# Task brief:
Using the listing below, return every line that includes "keeps".

==== Source information ====

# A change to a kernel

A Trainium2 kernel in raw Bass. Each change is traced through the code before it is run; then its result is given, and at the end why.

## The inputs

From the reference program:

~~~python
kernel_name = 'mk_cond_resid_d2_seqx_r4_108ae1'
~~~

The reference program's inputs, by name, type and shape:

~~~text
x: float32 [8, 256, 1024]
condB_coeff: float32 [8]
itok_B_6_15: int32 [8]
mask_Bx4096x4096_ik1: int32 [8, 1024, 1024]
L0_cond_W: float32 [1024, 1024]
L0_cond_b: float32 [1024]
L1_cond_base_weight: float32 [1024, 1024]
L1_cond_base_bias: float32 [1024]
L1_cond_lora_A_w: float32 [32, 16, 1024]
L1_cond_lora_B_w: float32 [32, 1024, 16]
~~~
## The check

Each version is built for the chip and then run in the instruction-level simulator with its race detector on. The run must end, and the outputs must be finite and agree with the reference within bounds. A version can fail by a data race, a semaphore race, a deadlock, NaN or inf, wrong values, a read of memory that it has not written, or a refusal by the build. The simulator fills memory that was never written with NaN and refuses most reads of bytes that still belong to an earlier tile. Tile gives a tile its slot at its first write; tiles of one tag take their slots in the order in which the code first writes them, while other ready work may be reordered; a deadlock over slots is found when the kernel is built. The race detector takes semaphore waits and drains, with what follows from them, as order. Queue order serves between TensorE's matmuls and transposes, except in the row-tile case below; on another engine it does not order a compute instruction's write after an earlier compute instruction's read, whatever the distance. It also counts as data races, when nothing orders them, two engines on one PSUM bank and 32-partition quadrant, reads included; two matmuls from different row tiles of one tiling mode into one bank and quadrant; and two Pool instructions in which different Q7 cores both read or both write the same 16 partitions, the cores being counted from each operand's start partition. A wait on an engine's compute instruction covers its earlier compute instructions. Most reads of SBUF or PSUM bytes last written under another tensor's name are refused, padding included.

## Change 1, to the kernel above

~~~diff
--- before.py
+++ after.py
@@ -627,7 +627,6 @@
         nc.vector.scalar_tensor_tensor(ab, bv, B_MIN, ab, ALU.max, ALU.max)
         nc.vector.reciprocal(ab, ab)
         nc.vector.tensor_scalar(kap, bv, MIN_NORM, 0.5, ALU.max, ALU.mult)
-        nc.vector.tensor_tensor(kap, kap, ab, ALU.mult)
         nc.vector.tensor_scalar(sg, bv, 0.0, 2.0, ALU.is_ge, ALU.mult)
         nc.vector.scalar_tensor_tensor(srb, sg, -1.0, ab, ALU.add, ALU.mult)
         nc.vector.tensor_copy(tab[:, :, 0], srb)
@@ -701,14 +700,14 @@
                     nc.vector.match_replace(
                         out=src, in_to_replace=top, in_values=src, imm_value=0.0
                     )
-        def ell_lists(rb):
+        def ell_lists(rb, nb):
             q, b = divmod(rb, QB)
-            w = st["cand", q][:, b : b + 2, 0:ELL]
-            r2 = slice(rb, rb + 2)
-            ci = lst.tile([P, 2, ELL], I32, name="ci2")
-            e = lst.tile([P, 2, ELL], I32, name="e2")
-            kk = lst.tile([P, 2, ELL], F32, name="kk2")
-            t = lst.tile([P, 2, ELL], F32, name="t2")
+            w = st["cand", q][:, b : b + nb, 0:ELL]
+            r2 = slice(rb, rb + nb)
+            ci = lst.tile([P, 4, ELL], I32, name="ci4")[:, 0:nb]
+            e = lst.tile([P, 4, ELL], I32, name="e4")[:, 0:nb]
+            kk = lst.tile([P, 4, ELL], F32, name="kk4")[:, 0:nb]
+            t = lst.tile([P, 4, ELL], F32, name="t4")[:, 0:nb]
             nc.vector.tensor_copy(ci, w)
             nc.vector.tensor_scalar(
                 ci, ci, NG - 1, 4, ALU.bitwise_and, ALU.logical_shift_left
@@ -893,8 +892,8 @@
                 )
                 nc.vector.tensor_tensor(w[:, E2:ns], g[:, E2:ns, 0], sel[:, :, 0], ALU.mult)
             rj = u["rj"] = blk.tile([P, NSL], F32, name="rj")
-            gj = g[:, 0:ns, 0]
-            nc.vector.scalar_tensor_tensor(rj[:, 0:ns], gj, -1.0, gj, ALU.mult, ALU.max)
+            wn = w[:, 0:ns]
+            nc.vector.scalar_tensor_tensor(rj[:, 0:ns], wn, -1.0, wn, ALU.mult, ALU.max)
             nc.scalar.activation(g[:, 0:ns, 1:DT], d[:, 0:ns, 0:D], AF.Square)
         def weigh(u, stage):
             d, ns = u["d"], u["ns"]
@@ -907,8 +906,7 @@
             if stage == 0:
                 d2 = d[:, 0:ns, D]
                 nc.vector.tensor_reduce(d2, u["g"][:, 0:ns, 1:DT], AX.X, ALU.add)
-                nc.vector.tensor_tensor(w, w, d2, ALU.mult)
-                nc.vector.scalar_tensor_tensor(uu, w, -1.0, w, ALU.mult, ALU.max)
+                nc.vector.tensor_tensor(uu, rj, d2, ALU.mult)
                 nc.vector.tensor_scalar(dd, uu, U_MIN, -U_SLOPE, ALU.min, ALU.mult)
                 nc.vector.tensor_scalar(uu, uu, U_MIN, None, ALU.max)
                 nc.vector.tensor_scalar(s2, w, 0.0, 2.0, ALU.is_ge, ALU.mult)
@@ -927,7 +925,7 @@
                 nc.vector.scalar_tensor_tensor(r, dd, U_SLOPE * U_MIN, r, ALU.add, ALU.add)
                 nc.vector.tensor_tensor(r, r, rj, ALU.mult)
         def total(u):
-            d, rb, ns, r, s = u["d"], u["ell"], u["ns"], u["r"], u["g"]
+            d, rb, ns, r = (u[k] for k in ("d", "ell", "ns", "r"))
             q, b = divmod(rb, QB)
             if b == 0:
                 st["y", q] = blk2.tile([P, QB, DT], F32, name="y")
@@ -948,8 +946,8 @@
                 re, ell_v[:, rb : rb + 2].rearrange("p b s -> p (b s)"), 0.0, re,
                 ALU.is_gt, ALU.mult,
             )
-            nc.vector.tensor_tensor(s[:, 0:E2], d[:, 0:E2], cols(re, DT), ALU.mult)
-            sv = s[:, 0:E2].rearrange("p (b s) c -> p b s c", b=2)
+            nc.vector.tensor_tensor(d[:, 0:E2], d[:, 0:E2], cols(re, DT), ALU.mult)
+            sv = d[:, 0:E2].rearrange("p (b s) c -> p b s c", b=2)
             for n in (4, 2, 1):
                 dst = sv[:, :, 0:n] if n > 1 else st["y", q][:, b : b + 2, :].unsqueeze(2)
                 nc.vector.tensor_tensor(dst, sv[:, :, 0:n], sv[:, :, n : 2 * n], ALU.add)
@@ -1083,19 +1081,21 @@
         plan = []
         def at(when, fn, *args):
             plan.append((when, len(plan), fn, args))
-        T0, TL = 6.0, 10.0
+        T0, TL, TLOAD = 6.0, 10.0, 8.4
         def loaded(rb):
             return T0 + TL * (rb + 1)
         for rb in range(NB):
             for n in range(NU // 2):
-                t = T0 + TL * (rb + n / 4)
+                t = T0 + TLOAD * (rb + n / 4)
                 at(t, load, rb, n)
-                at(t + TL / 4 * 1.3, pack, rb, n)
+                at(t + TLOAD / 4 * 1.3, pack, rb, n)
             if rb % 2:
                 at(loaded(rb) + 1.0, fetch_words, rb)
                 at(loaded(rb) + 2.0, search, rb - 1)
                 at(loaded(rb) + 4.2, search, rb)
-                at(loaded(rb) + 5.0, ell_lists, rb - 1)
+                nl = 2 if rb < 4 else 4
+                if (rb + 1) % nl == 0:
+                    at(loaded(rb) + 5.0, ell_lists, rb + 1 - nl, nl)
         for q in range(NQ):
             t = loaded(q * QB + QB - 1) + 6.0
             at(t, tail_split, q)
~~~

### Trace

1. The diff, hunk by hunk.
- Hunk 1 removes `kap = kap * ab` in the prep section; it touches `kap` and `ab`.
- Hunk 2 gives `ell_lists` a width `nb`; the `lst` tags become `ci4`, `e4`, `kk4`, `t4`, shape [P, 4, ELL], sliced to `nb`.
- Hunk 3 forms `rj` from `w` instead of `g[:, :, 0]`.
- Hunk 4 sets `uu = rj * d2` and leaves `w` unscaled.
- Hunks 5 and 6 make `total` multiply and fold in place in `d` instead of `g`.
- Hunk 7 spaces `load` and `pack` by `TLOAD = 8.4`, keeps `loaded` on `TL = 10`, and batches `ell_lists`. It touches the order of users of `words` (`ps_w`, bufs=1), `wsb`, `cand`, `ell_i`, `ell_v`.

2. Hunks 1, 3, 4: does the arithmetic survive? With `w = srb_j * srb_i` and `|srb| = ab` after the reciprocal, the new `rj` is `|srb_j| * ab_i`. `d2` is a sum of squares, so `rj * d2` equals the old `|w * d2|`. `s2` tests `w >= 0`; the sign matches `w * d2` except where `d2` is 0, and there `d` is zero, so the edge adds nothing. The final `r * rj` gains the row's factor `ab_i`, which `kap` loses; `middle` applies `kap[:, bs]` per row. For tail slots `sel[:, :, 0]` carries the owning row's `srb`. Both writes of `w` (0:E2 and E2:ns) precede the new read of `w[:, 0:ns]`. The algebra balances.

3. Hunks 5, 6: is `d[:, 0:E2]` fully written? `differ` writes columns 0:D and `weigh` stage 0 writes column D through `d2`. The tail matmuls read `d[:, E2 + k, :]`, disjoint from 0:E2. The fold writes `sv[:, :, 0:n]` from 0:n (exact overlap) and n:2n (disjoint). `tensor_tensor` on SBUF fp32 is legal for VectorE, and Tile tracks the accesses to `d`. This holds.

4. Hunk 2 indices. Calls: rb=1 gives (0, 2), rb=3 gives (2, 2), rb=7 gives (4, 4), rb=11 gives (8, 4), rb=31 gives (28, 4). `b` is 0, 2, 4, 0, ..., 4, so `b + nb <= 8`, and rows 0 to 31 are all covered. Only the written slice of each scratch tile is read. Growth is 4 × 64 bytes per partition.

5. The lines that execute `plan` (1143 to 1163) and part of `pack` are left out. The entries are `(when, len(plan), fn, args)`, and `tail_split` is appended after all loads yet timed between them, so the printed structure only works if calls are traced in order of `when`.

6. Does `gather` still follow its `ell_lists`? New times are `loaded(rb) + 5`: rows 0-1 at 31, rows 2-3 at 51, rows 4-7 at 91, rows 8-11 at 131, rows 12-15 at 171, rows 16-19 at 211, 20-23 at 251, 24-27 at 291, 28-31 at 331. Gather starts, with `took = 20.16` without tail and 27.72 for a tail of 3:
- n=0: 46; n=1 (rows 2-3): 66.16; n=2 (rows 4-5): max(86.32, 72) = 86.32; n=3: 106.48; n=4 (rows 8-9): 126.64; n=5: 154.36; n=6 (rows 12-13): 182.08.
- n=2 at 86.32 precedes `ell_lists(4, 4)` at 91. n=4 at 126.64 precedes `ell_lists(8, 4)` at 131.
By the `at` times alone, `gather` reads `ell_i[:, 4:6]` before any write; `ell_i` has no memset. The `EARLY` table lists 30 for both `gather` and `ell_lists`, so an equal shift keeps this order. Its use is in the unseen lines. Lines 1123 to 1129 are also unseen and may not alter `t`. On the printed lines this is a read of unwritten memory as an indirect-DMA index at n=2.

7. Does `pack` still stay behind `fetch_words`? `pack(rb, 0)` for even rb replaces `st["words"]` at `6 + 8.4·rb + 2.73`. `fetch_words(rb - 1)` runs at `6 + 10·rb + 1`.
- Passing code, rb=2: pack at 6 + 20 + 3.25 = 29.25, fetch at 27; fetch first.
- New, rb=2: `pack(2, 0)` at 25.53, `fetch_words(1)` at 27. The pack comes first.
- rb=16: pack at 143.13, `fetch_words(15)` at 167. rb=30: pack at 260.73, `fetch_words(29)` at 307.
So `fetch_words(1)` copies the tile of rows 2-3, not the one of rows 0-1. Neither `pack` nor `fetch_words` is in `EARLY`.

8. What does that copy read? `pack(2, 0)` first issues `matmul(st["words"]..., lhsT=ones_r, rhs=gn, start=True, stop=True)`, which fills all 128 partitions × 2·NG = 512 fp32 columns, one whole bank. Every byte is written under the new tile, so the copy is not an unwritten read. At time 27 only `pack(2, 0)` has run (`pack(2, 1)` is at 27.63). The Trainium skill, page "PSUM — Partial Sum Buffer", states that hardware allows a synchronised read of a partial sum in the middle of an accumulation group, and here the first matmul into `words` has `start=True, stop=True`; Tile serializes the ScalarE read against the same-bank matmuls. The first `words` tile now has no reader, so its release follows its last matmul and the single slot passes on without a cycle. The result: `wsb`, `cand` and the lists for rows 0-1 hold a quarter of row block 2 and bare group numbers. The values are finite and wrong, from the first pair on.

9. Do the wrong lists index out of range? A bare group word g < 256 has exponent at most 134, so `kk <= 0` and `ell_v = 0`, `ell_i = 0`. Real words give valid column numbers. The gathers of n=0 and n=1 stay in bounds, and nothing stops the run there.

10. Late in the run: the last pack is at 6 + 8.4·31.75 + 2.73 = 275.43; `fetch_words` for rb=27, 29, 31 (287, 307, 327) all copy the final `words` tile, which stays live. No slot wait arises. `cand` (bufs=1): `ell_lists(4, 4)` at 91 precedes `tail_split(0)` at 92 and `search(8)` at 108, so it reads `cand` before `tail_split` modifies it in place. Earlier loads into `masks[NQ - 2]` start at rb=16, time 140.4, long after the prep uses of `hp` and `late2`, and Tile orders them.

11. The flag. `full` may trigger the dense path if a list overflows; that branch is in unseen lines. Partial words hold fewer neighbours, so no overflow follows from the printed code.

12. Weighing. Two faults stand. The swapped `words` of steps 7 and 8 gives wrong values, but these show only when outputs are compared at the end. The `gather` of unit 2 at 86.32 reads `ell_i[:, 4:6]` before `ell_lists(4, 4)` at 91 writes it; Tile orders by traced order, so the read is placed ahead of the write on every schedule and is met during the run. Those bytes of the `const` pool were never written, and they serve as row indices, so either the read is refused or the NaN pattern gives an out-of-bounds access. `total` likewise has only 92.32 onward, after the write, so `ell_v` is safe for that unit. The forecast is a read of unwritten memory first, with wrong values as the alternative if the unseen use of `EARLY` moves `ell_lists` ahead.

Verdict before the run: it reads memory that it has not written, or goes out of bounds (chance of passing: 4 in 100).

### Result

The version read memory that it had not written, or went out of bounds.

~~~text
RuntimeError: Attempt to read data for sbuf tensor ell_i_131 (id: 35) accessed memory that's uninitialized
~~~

====

# Response to the task:
- Hunk 7 spaces `load` and `pack` by `TLOAD = 8.4`, keeps `loaded` on `TL = 10`, and batches `ell_lists`. It touches the order of users of `words` (`ps_w`, bufs=1), `wsb`, `cand`, `ell_i`, `ell_v`.
By the `at` times alone, `gather` reads `ell_i[:, 4:6]` before any write; `ell_i` has no memset. The `EARLY` table lists 30 for both `gather` and `ell_lists`, so an equal shift keeps this order. Its use is in the unseen lines. Lines 1123 to 1129 are also unseen and may not alter `t`. On the printed lines this is a read of unwritten memory as an indirect-DMA index at n=2.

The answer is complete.